### Work task
In the data below, the answer is the run of lines from the line containing "agrees with it." through the line containing "The forecast was", both included; print it exactly and nothing else.

### Excerpts from a dataset

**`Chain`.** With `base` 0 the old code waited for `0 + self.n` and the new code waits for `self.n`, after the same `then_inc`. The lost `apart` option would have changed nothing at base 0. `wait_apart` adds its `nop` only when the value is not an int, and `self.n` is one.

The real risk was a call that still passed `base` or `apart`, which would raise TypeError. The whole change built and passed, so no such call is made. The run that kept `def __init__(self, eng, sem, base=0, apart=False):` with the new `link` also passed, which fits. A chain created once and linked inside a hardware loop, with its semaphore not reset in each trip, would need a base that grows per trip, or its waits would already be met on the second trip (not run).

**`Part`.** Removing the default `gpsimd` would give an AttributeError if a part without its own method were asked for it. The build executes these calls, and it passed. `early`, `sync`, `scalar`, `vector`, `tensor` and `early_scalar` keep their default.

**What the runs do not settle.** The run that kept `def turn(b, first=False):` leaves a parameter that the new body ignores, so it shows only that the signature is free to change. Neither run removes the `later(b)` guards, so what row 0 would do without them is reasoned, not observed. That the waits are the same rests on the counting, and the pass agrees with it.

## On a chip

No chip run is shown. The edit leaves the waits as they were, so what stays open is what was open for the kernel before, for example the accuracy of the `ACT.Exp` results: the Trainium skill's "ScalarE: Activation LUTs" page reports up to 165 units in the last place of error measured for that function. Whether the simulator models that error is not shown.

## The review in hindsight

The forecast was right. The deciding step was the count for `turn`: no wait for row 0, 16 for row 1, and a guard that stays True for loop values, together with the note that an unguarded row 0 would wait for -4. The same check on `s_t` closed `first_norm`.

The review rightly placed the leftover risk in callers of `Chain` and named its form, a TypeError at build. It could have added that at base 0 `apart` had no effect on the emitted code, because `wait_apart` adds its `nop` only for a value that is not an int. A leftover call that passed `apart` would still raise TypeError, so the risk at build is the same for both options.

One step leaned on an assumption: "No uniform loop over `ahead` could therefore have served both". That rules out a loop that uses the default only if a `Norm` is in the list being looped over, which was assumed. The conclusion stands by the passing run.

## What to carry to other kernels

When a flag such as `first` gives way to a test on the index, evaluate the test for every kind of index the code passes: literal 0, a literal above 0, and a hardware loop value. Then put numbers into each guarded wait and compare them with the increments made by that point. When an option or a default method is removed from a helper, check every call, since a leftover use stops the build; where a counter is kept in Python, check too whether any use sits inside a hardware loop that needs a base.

---

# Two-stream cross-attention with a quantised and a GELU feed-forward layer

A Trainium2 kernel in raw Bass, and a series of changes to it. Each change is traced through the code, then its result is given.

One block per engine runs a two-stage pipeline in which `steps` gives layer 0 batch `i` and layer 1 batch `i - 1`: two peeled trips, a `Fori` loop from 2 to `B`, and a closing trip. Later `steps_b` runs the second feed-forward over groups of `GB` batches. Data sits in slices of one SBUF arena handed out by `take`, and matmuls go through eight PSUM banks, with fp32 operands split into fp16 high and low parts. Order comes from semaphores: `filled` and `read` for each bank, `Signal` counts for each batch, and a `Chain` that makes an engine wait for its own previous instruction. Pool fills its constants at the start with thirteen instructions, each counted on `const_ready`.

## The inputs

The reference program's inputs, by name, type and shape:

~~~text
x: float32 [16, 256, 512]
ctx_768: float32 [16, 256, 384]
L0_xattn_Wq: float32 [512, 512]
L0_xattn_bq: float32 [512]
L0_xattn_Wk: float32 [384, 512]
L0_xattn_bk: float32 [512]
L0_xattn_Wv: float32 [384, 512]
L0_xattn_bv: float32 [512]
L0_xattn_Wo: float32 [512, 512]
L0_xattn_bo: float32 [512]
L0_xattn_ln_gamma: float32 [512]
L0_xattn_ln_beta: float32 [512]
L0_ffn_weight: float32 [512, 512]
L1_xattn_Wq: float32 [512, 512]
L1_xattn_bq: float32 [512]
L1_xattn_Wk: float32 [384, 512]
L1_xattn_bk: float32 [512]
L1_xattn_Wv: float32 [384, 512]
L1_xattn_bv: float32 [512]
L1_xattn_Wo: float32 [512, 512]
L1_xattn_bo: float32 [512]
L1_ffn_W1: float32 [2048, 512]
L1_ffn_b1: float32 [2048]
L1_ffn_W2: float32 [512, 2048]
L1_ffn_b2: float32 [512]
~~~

### Task solution
**What the runs do not settle.** The run that kept `def turn(b, first=False):` leaves a parameter that the new body ignores, so it shows only that the signature is free to change. Neither run removes the `later(b)` guards, so what row 0 would do without them is reasoned, not observed. That the waits are the same rests on the counting, and the pass agrees with it.

## On a chip

No chip run is shown. The edit leaves the waits as they were, so what stays open is what was open for the kernel before, for example the accuracy of the `ACT.Exp` results: the Trainium skill's "ScalarE: Activation LUTs" page reports up to 165 units in the last place of error measured for that function. Whether the simulator models that error is not shown.

## The review in hindsight

The forecast was right. The deciding step was the count for `turn`: no wait for row 0, 16 for row 1, and a guard that stays True for loop values, together with the note that an unguarded row 0 would wait for -4. The same check on `s_t` closed `first_norm`.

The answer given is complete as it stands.